I stared at her for a moment, until I looked forward, watching as the snow twirled in front of the lights. I jumped when Atta set a blanket around my shoulders.
“You’re shivering,” she whispered, setting one around hers. “My daddy always stocked our cars with blankets and hand warmers. Never know when you’ll need ’em around here.”
We both stared at the snow falling in silence, the world beyond it a black void that could not be penetrated, not even by lights.
Atta sighed. “This is what we’ll say to mamma and granny. We swerved to avoid an animal, and we slammed into a tree. The truck is beat up, the windshield cracked. It’s believable. We were out, just to listen to music and have fun.”
“Is this why he did this?” I whispered. “Does he want the ranch?
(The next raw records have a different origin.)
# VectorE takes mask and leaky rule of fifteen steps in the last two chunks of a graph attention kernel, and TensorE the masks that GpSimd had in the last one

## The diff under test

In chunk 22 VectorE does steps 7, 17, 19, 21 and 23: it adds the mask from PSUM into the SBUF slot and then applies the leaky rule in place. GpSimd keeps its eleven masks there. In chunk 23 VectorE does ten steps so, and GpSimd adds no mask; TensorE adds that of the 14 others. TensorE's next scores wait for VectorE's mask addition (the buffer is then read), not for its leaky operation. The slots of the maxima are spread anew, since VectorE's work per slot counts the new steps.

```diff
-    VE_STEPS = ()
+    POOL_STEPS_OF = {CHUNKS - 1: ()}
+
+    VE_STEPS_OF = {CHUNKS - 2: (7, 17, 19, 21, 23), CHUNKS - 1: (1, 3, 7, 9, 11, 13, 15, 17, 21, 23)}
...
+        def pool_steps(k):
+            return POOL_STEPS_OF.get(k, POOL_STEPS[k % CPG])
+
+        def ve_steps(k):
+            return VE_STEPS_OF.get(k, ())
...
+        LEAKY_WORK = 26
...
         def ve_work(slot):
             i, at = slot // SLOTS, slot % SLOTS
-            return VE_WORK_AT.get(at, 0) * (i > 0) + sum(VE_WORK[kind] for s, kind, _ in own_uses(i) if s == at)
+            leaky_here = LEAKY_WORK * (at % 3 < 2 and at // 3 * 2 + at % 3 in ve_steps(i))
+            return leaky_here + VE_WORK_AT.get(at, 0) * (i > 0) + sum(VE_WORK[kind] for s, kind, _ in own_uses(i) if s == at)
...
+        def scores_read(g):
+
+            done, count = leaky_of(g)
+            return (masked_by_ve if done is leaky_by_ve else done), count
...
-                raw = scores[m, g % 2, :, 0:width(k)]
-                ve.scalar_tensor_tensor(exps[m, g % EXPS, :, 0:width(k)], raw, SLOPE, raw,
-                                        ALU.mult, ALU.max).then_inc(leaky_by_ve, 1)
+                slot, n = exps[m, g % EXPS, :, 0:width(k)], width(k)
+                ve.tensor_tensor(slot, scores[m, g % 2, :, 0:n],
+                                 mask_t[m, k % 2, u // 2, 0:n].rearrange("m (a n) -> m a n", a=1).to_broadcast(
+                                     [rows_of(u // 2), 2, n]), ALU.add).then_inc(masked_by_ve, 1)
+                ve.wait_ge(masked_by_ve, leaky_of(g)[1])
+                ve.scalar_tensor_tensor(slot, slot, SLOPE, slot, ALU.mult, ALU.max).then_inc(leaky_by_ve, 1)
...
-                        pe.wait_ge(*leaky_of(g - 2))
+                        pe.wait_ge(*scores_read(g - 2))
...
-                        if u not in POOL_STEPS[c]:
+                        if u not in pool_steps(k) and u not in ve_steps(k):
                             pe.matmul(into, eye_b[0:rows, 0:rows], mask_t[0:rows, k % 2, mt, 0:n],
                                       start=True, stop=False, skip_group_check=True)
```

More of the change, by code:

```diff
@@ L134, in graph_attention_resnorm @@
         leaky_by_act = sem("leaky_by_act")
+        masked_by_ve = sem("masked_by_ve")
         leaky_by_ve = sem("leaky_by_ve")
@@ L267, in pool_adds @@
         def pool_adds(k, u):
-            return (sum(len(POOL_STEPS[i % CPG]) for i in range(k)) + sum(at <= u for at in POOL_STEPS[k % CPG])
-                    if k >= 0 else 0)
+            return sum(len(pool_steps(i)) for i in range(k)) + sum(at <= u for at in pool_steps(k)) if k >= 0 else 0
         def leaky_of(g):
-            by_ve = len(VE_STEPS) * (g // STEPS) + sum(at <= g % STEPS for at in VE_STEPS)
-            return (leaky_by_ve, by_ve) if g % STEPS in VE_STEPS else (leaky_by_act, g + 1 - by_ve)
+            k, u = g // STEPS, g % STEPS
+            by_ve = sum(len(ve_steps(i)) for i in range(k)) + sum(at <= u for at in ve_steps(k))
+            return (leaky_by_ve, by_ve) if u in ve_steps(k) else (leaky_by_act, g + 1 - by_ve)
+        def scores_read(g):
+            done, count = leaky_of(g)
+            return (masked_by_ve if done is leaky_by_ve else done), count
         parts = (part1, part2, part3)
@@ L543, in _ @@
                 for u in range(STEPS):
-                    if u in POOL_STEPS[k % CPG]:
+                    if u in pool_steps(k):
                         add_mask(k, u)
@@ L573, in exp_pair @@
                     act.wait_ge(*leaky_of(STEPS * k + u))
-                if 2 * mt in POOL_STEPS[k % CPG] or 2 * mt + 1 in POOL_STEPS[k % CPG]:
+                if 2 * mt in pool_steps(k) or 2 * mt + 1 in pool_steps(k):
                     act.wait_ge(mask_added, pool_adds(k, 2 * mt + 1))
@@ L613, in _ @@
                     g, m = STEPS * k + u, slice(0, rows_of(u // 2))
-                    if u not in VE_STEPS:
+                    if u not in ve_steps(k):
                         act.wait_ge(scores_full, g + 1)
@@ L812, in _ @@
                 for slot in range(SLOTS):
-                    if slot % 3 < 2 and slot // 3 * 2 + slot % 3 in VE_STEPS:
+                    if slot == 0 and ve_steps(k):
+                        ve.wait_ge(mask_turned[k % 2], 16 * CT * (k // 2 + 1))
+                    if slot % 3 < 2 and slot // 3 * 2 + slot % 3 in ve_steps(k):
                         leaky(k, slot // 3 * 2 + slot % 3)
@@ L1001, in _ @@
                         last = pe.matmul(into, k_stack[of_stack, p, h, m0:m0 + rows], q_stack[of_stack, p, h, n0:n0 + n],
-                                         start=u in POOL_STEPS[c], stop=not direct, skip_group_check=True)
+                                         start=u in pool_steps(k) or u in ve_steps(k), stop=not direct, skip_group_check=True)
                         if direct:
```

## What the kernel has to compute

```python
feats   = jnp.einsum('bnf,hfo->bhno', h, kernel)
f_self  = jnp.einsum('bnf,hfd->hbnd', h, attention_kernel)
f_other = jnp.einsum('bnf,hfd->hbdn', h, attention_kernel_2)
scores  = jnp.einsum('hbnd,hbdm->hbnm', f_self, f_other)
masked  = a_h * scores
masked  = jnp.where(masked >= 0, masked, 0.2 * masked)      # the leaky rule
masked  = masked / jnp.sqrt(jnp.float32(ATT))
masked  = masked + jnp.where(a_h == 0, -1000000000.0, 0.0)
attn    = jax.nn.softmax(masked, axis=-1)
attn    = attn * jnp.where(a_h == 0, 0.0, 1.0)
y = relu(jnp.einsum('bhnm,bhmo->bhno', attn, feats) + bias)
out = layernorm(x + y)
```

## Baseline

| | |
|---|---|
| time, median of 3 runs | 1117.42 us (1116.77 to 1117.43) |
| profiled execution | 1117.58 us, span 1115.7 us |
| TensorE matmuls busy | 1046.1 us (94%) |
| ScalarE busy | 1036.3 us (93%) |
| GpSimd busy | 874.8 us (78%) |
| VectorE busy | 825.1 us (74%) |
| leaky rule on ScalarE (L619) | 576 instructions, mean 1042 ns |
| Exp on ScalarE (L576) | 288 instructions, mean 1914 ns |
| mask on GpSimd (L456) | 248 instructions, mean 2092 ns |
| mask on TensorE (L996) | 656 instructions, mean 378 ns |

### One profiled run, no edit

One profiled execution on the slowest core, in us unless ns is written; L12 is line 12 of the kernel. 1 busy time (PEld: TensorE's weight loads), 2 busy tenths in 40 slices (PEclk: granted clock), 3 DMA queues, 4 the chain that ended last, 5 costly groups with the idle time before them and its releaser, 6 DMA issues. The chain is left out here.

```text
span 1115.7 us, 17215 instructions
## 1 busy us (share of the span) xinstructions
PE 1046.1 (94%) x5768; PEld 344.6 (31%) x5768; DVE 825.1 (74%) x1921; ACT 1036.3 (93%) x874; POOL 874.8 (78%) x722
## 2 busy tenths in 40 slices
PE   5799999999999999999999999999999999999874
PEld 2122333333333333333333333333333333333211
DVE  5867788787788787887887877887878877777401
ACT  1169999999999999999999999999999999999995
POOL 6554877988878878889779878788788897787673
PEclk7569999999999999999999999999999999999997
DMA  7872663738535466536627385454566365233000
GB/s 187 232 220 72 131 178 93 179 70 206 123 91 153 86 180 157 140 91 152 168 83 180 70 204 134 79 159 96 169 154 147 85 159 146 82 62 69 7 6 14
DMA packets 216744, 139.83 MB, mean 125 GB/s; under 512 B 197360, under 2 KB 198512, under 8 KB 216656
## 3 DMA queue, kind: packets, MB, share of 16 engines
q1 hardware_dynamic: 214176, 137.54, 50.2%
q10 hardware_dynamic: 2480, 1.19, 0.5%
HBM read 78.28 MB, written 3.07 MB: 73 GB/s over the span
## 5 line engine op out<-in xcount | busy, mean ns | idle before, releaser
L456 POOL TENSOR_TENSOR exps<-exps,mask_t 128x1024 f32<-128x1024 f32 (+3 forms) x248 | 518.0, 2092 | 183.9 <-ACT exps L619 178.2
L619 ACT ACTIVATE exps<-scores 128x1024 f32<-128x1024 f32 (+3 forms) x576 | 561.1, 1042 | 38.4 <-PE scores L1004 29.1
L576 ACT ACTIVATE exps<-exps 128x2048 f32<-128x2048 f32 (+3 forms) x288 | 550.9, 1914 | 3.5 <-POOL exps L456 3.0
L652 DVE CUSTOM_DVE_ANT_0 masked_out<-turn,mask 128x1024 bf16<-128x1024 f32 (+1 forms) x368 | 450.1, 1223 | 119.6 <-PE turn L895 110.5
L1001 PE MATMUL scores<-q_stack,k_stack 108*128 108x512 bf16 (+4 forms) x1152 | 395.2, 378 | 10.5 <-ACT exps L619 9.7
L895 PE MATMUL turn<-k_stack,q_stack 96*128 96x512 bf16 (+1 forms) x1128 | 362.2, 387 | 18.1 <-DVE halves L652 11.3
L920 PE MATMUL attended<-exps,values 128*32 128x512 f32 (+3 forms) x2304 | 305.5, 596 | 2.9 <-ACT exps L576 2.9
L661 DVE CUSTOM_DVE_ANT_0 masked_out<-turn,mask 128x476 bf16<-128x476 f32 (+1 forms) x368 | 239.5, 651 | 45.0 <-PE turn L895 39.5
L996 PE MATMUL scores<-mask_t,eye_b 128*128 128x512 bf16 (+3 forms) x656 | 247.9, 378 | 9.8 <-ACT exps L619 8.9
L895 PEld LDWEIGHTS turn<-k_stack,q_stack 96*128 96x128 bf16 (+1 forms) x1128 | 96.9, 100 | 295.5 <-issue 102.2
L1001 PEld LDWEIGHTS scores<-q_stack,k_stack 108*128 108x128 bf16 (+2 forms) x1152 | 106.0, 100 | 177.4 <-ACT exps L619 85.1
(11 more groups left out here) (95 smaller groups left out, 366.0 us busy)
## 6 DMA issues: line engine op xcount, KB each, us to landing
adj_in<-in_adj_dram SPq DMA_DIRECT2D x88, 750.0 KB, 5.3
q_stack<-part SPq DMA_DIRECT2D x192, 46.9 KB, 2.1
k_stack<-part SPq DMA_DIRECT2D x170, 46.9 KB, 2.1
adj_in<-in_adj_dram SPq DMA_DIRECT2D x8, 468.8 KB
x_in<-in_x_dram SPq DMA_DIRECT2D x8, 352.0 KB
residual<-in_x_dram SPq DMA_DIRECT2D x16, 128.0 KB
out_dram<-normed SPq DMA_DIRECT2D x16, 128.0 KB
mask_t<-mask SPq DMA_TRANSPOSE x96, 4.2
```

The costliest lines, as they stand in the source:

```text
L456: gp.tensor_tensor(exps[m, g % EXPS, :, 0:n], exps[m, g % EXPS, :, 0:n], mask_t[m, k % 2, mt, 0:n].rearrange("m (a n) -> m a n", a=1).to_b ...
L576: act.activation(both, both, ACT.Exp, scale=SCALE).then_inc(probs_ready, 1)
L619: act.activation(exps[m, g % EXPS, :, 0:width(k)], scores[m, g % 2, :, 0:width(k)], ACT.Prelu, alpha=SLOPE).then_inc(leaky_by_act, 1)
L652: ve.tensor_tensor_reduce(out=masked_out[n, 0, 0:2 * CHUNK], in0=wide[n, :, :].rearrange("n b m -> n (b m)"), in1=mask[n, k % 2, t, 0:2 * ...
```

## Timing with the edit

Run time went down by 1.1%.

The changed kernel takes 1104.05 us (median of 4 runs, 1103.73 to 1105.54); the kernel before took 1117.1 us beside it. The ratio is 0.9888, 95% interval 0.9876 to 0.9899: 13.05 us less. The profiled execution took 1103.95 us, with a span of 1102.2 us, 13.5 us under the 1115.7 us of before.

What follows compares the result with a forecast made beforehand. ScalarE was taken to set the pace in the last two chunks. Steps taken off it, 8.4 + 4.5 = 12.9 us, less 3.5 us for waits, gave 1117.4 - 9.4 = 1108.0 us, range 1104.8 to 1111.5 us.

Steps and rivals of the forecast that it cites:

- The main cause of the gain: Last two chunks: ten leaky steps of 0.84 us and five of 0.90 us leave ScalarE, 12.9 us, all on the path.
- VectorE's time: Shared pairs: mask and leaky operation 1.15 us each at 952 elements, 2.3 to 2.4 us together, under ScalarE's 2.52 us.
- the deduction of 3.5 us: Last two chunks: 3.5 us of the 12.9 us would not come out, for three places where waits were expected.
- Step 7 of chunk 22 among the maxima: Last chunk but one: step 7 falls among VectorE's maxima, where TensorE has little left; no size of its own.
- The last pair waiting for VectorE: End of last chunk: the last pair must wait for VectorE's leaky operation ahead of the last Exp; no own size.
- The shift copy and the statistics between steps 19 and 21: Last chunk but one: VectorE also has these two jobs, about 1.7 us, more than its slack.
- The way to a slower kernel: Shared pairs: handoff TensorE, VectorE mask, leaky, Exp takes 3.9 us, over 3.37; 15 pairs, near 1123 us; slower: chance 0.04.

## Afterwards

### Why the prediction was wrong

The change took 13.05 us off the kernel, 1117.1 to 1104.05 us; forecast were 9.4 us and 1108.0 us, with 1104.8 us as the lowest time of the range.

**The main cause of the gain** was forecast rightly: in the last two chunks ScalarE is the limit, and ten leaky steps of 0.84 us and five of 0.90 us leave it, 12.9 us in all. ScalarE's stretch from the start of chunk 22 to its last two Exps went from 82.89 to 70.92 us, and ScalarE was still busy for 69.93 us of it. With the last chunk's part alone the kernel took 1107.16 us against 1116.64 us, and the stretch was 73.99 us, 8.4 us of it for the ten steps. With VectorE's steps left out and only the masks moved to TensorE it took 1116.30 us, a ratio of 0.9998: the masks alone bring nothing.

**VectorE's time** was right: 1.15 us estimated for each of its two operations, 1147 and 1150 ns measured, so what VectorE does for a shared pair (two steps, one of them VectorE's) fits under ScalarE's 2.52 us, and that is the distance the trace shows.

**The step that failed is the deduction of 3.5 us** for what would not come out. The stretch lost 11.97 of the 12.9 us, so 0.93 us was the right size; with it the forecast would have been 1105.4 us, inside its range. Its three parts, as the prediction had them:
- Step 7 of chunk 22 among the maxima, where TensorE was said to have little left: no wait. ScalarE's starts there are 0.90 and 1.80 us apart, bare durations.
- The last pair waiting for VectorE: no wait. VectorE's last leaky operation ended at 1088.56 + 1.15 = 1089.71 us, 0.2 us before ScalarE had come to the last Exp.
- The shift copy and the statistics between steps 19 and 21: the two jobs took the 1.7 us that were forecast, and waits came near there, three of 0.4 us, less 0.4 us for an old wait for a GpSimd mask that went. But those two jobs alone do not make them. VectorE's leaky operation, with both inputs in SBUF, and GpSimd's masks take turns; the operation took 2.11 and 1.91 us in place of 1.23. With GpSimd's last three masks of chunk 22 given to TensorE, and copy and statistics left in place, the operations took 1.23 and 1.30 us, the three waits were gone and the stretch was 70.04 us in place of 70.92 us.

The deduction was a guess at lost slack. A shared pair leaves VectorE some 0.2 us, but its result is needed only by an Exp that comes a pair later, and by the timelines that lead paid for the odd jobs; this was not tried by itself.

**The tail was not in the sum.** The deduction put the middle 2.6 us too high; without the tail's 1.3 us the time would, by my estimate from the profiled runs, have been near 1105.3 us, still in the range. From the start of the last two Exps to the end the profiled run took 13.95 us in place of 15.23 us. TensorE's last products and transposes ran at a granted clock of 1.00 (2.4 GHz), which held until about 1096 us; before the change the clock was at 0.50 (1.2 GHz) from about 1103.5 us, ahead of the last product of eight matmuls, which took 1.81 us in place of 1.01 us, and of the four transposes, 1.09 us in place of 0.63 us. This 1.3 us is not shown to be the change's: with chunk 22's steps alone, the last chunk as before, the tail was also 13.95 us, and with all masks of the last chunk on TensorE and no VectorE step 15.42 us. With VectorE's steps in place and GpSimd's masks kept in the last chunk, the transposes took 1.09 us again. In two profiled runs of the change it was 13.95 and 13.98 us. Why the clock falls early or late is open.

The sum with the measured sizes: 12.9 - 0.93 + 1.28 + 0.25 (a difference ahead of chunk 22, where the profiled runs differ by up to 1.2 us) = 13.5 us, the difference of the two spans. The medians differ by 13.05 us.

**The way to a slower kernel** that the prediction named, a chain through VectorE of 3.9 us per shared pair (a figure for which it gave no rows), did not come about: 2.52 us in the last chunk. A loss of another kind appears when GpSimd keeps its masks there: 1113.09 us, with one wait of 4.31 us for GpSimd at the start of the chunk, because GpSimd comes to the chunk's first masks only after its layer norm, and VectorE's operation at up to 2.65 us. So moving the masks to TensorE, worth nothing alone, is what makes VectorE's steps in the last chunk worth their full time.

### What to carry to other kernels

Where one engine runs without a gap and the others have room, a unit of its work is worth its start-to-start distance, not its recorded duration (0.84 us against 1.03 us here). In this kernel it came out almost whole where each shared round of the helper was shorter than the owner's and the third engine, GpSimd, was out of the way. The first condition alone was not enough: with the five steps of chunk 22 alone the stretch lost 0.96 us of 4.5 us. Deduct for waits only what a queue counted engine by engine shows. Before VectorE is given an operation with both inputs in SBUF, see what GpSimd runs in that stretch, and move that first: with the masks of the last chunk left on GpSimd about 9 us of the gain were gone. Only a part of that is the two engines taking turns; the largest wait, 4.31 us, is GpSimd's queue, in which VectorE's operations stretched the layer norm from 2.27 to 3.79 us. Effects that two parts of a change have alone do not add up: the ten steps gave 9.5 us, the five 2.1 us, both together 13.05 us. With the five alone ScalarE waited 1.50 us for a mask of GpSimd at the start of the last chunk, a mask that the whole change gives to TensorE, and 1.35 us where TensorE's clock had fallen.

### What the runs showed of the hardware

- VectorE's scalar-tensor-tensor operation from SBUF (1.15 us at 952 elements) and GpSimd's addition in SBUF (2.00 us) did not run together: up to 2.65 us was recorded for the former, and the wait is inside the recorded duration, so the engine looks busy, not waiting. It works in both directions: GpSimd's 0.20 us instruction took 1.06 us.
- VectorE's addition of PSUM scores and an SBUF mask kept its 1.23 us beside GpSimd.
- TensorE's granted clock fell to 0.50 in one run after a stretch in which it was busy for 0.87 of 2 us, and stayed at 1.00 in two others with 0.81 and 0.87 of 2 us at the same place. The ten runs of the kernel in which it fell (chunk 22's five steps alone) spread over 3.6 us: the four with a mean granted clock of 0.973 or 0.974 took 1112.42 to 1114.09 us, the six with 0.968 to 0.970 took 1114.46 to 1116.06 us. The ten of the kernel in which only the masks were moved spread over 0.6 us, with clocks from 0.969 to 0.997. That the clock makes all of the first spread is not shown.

Or did he do this for fun?”
She shook her head, shrugged. “I told him no, and then he had some fun.”
I took a deep breath. “Did he…hurt you beyond what I can see?” I whispered, wanting to be gentle about the invasive question.
“I don’t want to talk about it anymore, Sistine. I want to just forget. It feels like if we keep talking and thinking about it, it’s going to take my brother from me. I can’t. I just can’t.” She started to sob, covering her face.
I wrapped my arms around her, pulling her closer, and we both cried.
Then we both buried it, but we did not forget.